Вагон покачивало. Храпели спящие пассажиры. Задремал было и я, но скоро опять очнулся. Сквозь дремоту я услышал настойчивый, неизвестно к кому обращенный голос опьяневшего завмага:
— Магазин! Что значит магазин? Мага-зи-нишка! Тьфу, да и только!.. Да разве это для меня, Кисельникова, масштаб!.. Продуху мне в жизни нет. Доверь мне работу во сто раз больше— горы сворочу!.. Так нет, все норовят на ответственные посты своих. А я кто? Казанский сирота, бедный родственник, сижу на краешке стула и жду, когда придет родственничек побогаче и скажет: — «Николай Николаевич, сдавайте остатки, вас заменили, вы не заслуживаете доверия!» А? Каково? Вам сударь непонятно, а мне все ясно, как дебет-кредит. Я на этом деле собаку съел. Если бы не двадцать девятый год, я бы в Ленинграде на Невском универмагом ворочал бы. А в то место, пожалте, в Архангельске магазинишка где-то на углу Поморской…
— Чем же был плох двадцать девятый год? — заинтересовался я.
— Для кого как, а у меня вот он где сидит. Партийная чистка мне боком вышла. Разве я виноват, что у меня отец служил урядником. Подумаешь чин — урядник! Да в переводе на теперешний язык это будет пониже начальника районной милиции.
— Вас, наверно, вычистили из партии не за то, что вы сын урядника, а за сокрытие социального происхождения?.. — возразил я.

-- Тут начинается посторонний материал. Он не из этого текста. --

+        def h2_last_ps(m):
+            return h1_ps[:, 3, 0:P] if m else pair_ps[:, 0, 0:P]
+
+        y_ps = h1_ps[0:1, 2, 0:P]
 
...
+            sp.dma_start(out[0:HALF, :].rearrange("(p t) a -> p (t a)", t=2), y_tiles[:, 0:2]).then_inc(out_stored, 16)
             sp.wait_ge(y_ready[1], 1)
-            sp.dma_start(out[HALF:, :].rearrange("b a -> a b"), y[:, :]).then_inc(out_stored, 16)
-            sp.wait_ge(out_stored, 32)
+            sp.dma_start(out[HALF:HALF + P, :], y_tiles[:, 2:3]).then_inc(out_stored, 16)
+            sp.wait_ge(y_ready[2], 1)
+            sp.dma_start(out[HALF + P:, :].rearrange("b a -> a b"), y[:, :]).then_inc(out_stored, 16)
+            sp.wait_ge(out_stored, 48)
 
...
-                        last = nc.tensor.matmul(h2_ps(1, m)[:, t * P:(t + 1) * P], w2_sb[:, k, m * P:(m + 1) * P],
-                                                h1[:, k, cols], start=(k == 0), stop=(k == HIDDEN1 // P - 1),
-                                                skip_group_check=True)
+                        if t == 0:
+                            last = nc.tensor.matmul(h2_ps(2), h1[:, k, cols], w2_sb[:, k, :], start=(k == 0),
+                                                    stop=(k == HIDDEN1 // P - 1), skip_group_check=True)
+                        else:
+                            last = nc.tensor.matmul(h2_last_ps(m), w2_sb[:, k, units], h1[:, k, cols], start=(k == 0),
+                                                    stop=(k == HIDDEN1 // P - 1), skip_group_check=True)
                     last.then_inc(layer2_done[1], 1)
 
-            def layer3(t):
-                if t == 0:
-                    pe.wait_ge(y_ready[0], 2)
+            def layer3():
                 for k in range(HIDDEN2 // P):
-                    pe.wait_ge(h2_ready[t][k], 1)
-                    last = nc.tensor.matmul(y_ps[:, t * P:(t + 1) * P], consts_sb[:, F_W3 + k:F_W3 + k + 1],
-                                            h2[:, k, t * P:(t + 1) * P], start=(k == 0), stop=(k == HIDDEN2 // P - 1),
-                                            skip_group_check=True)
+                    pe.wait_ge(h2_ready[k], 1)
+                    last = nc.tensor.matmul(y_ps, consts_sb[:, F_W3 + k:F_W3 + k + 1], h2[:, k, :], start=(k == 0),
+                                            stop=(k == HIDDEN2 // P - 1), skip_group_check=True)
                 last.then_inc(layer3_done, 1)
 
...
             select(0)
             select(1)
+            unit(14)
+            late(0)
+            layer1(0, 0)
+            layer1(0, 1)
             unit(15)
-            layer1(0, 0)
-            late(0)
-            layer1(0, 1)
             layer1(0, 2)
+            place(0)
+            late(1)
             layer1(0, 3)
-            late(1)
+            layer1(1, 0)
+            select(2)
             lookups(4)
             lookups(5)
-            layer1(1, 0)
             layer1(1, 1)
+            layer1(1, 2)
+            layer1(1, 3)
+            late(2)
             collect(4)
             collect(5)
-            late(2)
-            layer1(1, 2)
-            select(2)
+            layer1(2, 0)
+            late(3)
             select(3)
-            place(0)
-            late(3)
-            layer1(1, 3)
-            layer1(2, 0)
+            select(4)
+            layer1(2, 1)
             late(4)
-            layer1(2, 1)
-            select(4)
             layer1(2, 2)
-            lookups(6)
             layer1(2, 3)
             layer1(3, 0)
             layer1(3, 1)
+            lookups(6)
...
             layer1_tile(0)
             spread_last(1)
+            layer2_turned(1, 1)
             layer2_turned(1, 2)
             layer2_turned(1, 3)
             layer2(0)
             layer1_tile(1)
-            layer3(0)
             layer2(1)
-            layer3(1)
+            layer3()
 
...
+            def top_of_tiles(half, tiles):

— Сокрытие, сокрытие, — пробормотал Кисельников, — меня принимали, как сына служащего, а отец мой тогда действительно был служащим и возглавлял заготовку березовых чурок для Ленинградской катушечной фабрики. Меня вычистили, а потом и отца за какую-то провинность…

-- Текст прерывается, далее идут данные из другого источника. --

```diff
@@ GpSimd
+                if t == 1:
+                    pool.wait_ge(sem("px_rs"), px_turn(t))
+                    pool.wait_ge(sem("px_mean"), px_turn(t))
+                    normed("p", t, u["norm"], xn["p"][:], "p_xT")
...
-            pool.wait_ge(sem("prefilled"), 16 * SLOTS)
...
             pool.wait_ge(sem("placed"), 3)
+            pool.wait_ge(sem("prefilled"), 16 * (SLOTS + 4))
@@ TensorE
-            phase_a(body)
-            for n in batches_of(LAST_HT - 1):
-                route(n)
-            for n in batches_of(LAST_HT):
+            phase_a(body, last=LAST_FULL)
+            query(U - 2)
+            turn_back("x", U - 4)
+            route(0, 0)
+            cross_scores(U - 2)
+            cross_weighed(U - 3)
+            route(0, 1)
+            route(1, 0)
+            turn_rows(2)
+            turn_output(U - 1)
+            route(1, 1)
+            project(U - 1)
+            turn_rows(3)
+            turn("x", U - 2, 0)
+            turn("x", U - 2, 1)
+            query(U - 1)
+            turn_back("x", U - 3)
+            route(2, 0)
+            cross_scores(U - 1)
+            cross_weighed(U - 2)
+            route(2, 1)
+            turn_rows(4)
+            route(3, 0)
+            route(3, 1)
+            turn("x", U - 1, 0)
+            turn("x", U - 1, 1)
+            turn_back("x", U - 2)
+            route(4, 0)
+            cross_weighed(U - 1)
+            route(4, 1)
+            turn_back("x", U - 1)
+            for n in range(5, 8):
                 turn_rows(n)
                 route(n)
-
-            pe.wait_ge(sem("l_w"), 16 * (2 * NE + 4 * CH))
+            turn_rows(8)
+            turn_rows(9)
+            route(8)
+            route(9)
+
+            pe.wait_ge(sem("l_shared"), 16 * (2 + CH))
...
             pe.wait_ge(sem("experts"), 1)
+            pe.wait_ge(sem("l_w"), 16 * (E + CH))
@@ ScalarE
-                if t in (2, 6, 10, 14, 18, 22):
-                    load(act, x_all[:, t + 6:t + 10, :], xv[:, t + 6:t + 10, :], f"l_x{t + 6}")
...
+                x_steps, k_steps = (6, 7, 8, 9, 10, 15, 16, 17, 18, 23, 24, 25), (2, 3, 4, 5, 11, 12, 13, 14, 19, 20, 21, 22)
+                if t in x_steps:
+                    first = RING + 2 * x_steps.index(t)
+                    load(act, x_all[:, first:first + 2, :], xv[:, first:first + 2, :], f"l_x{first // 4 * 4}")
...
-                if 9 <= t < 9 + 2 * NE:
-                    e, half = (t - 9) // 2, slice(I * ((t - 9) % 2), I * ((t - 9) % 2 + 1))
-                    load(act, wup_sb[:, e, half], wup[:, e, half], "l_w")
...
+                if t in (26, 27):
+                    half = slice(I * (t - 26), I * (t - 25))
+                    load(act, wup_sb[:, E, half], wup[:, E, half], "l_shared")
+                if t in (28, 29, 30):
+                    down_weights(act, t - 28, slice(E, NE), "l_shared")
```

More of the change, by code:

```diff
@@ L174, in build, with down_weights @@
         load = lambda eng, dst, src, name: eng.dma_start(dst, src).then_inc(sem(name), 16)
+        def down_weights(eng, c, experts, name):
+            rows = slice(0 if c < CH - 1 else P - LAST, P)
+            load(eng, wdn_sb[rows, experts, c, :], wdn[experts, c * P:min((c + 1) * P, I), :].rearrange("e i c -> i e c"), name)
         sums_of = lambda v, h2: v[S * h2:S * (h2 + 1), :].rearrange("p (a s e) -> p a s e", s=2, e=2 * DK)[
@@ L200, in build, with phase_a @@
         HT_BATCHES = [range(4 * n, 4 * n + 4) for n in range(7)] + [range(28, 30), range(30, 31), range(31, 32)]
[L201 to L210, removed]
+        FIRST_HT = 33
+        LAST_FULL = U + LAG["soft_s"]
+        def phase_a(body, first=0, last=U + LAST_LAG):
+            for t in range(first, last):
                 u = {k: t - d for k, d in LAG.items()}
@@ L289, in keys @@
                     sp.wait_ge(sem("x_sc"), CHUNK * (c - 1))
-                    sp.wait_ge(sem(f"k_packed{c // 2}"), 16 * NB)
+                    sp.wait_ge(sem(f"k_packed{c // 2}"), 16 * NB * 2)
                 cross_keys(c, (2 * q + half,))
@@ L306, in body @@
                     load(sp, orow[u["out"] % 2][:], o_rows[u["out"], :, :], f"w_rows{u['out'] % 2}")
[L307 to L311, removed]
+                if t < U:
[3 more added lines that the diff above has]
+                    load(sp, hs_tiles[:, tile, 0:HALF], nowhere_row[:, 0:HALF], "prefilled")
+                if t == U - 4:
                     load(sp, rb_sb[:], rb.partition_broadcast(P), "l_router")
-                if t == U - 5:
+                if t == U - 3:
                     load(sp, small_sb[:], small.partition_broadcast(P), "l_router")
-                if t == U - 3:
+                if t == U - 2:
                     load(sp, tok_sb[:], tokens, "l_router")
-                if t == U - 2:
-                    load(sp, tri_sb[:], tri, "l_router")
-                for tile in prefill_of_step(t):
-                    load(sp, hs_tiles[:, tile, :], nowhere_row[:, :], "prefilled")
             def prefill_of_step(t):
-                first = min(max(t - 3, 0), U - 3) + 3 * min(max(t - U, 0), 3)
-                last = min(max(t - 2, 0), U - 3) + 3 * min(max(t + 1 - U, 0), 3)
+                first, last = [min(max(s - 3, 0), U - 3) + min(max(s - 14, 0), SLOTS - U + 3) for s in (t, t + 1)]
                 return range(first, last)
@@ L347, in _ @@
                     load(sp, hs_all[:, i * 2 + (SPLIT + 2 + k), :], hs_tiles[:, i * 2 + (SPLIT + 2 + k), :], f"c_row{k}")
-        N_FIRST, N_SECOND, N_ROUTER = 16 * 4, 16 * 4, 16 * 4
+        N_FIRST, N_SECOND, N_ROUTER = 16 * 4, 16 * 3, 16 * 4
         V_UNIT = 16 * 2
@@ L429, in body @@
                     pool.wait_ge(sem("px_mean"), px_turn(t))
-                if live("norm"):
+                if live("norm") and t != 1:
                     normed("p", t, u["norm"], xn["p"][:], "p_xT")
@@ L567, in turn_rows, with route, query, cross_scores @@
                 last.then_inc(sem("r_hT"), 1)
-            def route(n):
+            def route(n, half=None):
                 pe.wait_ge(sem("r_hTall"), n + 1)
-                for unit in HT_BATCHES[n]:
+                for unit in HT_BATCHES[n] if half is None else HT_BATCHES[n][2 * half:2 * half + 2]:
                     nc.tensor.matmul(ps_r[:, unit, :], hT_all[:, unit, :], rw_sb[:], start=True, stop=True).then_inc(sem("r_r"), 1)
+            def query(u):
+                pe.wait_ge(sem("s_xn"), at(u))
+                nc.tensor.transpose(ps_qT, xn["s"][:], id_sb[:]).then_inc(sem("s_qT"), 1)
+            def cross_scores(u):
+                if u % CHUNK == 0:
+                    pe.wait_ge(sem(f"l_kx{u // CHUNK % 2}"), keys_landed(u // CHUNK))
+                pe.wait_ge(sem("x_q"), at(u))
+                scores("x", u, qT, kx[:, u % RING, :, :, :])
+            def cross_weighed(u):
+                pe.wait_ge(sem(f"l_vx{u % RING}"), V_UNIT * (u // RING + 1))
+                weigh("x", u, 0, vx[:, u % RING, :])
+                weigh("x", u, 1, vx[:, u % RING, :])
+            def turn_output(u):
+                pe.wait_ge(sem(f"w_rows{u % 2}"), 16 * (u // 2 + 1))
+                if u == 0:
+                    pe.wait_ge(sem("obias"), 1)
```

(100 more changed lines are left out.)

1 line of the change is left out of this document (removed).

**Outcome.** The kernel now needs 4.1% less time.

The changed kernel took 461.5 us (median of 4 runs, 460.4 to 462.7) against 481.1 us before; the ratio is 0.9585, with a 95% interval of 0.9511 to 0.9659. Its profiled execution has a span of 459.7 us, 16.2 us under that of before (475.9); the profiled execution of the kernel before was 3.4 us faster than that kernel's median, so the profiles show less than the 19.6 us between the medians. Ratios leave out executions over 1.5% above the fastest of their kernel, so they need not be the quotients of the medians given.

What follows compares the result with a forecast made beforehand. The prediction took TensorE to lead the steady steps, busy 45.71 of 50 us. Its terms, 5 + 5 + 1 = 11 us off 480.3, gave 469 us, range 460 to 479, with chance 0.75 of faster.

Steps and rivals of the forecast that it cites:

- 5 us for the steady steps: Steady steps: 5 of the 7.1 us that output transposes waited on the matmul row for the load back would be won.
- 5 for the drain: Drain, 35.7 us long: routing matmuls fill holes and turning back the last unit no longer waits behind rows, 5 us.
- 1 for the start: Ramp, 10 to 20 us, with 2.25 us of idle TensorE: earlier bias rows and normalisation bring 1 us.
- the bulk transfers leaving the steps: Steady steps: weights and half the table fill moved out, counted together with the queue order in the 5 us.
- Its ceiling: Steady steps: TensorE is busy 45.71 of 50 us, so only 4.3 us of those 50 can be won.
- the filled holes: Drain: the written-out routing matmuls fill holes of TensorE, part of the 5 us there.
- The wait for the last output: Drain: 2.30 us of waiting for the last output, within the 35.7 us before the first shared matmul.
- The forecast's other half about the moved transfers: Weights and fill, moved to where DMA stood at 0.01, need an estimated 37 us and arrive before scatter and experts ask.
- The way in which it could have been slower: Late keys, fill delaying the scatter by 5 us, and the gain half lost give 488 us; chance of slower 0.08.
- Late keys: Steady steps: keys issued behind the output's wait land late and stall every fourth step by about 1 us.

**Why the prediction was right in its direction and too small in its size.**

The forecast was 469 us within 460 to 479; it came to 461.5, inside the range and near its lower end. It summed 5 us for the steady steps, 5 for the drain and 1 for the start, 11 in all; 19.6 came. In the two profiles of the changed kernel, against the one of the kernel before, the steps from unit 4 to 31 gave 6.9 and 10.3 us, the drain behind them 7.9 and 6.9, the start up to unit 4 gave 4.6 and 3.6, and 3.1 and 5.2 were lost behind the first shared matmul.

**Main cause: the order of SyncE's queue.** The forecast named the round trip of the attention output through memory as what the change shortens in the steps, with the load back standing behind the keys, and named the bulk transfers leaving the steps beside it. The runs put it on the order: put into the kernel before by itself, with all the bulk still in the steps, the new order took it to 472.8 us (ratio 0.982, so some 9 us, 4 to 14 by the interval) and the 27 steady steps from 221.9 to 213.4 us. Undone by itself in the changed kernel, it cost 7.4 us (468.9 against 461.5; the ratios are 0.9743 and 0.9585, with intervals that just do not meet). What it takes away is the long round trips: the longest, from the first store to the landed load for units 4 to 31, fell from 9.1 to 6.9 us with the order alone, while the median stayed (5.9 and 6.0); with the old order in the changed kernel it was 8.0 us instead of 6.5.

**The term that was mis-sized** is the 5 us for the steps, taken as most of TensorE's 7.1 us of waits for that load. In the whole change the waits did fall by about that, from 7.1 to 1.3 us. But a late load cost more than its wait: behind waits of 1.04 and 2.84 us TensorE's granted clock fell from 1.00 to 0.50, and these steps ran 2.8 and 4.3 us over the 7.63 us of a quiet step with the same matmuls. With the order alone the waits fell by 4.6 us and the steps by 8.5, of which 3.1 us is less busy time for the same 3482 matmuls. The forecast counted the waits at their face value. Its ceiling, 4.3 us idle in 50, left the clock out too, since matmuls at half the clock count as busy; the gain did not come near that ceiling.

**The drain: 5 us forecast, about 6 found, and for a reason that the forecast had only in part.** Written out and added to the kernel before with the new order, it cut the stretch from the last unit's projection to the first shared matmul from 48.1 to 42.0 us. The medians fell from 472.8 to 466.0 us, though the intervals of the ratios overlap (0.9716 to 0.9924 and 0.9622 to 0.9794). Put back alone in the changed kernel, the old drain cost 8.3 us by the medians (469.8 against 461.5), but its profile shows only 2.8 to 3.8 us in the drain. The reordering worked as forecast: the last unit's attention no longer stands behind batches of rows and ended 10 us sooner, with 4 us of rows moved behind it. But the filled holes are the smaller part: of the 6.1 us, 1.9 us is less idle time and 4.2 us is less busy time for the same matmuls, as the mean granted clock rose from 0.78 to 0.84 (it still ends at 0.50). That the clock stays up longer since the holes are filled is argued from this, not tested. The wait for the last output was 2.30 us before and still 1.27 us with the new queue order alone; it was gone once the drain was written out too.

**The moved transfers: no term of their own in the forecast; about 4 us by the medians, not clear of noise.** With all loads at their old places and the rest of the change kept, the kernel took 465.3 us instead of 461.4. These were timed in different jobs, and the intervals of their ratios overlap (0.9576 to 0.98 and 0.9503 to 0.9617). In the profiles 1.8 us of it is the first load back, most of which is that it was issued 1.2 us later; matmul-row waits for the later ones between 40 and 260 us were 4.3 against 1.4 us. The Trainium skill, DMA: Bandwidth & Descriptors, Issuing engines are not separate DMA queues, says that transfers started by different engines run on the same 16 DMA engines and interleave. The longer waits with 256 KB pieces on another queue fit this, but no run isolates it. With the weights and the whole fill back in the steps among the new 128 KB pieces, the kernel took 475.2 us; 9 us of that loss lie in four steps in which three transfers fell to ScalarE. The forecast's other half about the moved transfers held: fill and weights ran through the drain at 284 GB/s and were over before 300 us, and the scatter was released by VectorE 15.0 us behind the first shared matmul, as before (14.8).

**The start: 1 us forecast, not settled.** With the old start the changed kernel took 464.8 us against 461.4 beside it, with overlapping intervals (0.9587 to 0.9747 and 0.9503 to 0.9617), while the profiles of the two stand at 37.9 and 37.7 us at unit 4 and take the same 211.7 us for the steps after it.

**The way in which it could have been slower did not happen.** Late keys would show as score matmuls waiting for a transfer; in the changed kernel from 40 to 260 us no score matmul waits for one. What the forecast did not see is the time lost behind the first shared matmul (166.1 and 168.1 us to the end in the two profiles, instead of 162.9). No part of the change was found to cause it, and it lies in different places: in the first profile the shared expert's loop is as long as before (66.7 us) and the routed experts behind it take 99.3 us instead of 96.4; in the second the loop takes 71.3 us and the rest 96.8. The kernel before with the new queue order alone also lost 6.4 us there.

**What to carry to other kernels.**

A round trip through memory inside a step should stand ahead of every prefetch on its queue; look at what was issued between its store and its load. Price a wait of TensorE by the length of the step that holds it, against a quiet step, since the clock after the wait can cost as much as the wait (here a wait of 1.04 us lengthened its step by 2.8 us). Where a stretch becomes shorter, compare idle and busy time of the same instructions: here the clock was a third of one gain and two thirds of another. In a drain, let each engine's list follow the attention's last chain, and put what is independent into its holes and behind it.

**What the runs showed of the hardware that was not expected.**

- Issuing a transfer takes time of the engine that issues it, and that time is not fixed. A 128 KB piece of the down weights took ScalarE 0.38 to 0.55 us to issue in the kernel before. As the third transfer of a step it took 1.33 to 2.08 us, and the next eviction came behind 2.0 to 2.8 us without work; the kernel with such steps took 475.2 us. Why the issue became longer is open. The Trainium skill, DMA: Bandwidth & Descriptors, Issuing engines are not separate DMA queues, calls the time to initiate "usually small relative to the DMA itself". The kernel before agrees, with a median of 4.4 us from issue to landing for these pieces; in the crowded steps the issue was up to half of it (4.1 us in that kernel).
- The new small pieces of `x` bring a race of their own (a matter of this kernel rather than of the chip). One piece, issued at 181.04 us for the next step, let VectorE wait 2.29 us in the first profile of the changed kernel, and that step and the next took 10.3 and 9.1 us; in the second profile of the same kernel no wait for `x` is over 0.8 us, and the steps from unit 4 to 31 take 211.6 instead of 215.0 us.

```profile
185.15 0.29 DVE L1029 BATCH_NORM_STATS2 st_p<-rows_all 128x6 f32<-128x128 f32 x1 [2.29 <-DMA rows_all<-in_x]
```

Кисельников замолк, затем попробовал запеть «Выходила на берег Катюша», но ничего из этого не вышло; он повернулся на бок и быстро заснул с разинутым ртом, пуская слюну на помятый галстук.

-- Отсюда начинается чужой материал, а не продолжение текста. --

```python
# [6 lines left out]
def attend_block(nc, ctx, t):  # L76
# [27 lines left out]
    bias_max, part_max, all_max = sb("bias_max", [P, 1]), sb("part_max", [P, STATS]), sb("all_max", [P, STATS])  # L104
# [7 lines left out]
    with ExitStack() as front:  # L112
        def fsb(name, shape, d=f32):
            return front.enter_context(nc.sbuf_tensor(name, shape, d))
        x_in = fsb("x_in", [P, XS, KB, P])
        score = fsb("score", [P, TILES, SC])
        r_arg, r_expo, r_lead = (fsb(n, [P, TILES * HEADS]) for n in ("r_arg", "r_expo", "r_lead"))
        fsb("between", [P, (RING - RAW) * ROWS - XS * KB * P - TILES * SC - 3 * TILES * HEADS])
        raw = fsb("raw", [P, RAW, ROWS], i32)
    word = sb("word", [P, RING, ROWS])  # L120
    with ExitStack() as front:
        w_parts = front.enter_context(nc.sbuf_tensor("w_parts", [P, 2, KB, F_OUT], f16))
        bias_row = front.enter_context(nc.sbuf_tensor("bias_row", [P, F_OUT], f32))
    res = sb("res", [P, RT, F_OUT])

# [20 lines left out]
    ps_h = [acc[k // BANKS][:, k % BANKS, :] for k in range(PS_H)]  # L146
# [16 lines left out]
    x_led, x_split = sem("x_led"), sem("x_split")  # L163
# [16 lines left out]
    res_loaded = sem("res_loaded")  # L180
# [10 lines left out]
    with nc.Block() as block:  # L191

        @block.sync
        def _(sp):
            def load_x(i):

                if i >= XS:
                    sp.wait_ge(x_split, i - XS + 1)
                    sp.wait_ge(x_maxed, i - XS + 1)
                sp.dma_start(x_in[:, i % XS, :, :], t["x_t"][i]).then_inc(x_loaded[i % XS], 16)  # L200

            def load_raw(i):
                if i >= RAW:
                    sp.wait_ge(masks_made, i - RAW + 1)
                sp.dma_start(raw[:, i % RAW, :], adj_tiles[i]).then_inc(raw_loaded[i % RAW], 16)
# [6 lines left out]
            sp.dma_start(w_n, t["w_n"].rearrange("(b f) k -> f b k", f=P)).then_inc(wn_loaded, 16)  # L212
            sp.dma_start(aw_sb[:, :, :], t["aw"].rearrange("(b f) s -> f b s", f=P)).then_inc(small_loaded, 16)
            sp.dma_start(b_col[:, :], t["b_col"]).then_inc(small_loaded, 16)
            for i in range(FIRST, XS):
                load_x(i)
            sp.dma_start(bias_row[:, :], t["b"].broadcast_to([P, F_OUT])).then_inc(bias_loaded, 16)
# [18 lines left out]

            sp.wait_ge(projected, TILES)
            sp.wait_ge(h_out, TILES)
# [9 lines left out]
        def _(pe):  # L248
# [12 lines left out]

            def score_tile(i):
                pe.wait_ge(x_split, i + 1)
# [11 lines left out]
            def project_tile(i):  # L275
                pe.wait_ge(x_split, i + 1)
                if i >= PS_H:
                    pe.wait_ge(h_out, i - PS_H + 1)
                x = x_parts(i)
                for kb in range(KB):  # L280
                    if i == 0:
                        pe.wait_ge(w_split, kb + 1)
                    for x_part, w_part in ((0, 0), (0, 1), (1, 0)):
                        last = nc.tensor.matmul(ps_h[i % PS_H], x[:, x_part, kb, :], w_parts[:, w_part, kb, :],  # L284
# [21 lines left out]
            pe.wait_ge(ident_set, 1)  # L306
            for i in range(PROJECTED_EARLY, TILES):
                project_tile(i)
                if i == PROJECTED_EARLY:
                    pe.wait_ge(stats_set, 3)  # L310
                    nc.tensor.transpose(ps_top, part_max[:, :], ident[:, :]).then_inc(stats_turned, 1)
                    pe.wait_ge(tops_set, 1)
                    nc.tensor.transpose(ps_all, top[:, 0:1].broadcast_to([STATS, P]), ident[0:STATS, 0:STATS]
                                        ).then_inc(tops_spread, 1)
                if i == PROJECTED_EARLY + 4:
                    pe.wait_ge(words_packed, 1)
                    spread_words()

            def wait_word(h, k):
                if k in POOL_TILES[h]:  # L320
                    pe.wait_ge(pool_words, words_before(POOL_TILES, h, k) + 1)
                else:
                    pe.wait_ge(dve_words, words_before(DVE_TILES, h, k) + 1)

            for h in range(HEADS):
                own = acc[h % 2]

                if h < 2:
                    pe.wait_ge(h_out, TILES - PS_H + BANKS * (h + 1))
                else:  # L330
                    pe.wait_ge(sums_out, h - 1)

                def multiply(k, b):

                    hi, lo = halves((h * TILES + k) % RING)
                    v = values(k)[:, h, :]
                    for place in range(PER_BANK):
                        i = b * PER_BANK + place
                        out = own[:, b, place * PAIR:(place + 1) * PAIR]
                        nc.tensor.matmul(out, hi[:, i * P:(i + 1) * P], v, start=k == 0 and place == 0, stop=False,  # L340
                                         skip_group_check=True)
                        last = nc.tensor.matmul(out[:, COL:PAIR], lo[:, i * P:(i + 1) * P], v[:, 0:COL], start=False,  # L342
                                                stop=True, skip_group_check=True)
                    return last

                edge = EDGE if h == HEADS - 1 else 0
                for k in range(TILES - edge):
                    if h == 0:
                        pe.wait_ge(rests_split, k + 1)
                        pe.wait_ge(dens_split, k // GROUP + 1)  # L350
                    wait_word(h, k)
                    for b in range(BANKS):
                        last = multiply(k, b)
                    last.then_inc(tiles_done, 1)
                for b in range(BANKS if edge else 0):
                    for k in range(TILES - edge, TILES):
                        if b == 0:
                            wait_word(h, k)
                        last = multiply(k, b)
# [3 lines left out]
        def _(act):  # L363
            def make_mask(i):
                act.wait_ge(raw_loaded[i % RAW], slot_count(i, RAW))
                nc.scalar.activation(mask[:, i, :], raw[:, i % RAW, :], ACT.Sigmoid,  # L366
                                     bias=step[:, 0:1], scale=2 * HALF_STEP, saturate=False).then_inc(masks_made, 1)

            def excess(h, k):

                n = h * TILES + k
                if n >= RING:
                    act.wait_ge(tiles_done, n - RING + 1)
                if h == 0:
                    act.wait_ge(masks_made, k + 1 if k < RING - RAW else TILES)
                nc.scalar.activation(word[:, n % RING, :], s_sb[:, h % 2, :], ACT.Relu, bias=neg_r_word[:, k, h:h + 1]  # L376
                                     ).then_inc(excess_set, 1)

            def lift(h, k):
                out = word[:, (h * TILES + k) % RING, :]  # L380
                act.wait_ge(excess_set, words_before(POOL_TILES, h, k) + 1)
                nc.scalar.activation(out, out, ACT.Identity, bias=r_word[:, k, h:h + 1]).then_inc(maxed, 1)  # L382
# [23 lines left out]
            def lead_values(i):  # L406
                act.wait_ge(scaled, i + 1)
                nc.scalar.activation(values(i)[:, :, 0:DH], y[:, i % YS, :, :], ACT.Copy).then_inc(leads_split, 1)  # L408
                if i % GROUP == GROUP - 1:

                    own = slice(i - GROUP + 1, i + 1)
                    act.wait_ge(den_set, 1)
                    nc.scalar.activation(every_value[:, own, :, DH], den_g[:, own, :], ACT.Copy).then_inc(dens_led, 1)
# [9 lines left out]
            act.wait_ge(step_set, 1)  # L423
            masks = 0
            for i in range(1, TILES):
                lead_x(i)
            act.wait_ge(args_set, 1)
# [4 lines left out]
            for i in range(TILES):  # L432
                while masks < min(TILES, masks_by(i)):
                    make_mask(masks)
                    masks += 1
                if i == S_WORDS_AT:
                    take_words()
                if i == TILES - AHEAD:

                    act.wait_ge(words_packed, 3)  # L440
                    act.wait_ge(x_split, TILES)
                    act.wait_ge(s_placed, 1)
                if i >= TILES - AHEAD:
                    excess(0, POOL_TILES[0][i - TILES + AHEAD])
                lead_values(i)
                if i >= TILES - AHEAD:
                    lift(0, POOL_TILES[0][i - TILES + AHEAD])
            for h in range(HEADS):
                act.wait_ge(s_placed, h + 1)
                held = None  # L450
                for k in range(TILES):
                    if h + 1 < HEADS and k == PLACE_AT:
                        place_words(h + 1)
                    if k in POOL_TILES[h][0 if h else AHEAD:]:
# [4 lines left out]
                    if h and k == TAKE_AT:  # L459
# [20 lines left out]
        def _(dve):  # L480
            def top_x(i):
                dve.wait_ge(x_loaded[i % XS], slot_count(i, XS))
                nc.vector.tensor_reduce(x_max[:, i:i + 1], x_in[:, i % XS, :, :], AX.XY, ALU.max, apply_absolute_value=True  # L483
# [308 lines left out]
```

Поезд остановился на какой-то станции. Несмотря на позднее время на платформе было множество местных обитателей. Кто-то торопливо садился в вагон, с шумом протаскивая вещи. Звонкие девичьи голоса доносили обрывки песен-коротушек:
Ой, провожала милова До станции Пермилова…Промасленные железнодорожники поспешно шныряли под вагонами и простукивали молотками колеса… Я взглянул на соседа и мне почему-то подумалось, что наша коммунистическая партия — это поезд, идущий на дальнее расстояние. Время от времени в поезде простукивают колеса, проверяют гайки, и если находят что-либо непригодное, выбрасывают вон во избежание всякого вреда.
Когда я погружался в сон, мне уже казалось, что на месте, где храпел пьяный завмаг, лежит разбитое вагонное колесо.
На другой день поезд прибыл в Вологду.
Кисельников немедленно исчез. Видно вспомнив, что ночью спьяна наговорил о себе много лишнего, он решил уйти не простившись и больше на глаза мне не показываться. Не думал я, что снова встречусь с ним при совсем других обстоятельствах.
До отправки парохода было еще много времени. Я пошел в город, любовался на новостройки, осматривал древний собор и стены вологодского кремля, воздвигнутые еще во времена Грозного, зашел в архивный отдел, в библиотеку бывшего дворянского собрания, в музей. Еще успел я посетить знаменитый домик, где в тесной комнатушке с единственным окном, выходящим во двор, жил в тяжелые годы царизма в вологодской ссылке великий человек, чье имя произносится с любовью и восхищением на всех языках мира…
Путь по реке не был ничем примечателен. Однако, всю ночь я не уходил с палубы, смотрел на берега, заросшие ивняком и ольхой. На пароходе мне встретилось немало устье-кубинских земляков. Кто-то из них рассказал, что деревня Попиха, в которой я родился и провел детство и юность, с тридцатого года уже не существует. Соседи все разъехались — кто в город, кто на фабрику. Даже изб и сараев не осталось, они пошли на строительство соседнего животноводческого совхоза.
Моя поездка «на родину» утратила для меня интерес, превратилась в прогулку.